You should write regression and unit tests. I demonstrate some rudimentary tests below.
Never run a pseudo-random test without first setting a known seed.
Your variable names are poorly-chosen: in the context of your test, x isn't actually x, but the hidden source position vector; and y isn't actually y, but the calculated source position vector.
Performance
Don't write scalar-to-scalar numerical code in Python, nor re-invent vectors; call into a vectorised library like Numpy (you've already suggested this in your comments). The original implementation is very slow. For four detectors the original code runs in ~1-5 seconds and the Numpy/Scipy root-finding approach executes in about one millisecond, so the speed-up - depending on the inputs - is somewhere on the order of x1000. The analytic approach can be faster or slower depending on context. I've added rudimentary benchmarks to show these comparisons.
There are multiple reasons for the speed issue: other than Python being slower than C, you should choose an algorithm that converges faster - described below.
The Numpy/Scipy solution can scale in both space and time. In space, the demonstration's big_benchmark shows a solution time of about 40 ms for 100,000 detectors.
In time, you would be able to run many consecutive iterations for a small number of detectors. This is essentially the use case you describe as
perform thousands to hundreds of thousands in a reasonable time frame
Science
Textbook Newton-Raphson is often not the best tool for the job. It's used with modification or as a step in a better convex optimizer. Don't use it here, despite scipy having a vetted implementation. Among other issues in this program, it simply doesn't function for some inputs. When I ran your test_error (for a random seed of 0), your algorithm gives up at an error of 0.3 for inputs on the order of 0.5! I have not invested any effort in tracking down whether this is due to your implementation specifically, or a shortcoming of Newton-Raphson in general.

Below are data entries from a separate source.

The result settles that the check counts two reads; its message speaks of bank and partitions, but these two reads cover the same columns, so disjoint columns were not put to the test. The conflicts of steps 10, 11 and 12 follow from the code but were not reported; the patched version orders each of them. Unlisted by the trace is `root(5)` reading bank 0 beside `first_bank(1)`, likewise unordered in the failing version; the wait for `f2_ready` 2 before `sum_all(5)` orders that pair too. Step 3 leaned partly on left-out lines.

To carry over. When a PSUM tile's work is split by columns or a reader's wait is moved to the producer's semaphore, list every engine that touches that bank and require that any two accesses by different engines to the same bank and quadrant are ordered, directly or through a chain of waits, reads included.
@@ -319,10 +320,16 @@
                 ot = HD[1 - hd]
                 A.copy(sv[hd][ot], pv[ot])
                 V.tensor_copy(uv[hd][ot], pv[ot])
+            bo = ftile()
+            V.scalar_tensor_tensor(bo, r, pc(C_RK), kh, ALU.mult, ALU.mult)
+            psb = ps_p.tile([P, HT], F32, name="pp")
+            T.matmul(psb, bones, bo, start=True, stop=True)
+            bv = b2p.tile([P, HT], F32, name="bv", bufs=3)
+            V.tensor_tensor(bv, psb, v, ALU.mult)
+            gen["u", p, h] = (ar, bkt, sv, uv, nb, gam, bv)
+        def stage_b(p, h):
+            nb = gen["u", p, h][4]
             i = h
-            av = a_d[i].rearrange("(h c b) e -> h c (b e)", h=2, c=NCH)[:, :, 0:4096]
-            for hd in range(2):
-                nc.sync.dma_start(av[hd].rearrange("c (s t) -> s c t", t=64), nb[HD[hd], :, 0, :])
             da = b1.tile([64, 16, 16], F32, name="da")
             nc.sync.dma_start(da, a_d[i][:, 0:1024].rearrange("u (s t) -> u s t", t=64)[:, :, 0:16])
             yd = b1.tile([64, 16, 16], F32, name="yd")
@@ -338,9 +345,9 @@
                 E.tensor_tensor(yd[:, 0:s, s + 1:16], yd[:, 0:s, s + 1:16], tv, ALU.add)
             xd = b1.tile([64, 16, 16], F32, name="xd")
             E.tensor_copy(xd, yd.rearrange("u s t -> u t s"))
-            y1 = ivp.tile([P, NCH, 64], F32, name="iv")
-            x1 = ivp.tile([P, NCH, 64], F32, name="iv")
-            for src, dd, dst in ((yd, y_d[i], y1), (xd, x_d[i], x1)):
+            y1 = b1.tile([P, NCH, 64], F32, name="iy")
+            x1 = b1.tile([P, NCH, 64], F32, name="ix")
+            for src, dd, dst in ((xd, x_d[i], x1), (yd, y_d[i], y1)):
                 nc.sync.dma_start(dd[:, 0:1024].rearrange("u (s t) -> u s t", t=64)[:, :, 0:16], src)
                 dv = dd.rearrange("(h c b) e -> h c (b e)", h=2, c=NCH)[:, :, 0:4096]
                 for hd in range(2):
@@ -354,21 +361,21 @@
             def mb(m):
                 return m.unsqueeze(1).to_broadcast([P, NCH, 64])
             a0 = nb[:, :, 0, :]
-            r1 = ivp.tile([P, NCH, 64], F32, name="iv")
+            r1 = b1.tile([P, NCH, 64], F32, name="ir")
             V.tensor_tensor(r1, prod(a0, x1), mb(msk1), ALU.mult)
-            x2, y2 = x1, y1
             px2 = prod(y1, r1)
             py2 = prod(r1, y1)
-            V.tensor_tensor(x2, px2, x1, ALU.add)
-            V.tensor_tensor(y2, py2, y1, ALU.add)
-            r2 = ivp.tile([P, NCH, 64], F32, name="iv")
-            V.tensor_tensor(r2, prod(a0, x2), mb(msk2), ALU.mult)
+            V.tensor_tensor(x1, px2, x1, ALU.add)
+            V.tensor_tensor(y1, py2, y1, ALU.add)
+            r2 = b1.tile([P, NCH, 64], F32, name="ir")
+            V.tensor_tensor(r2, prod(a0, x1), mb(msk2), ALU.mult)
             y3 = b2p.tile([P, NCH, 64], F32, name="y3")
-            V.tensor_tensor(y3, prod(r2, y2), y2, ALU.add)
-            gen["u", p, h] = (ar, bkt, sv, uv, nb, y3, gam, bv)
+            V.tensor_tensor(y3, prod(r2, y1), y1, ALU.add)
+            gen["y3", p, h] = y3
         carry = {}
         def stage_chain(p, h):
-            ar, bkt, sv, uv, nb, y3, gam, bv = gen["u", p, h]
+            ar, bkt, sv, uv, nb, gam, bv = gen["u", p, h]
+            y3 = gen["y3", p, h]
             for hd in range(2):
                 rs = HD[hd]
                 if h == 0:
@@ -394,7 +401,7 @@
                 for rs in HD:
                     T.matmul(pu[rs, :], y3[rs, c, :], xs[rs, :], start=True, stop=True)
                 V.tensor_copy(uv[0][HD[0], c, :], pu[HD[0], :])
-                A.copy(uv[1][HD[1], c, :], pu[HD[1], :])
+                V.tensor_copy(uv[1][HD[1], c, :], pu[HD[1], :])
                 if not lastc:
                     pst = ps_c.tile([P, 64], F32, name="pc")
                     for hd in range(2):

This form of localisation is typically called multilateration, is a non-linear problem, and for non-trivial systems with more than three detectors is over-determined. However, in your favour, it's fully continuous and differentiable. I'm sure it's been done to death in the literature, but I haven't done a literature survey, so here is my naїve take:
You need a convex optimisation that minimises the difference between the Frobenius norm in the input and the norm of the input detector positions to a source position. The source position is your decision variable vector. Your implementation did not have any other bounds or constraints so I don't show any.
It's easy to prove that for a 3-subset of the detector locus, i.e. solving a trilateration sub-problem of the multilateration problem, there is a dual, exactly-determined solution so long as:
- the subset is non-degenerate (no point duplicates, no collinearity); and
- the subset selects norms for which their spherical surfaces all intersect.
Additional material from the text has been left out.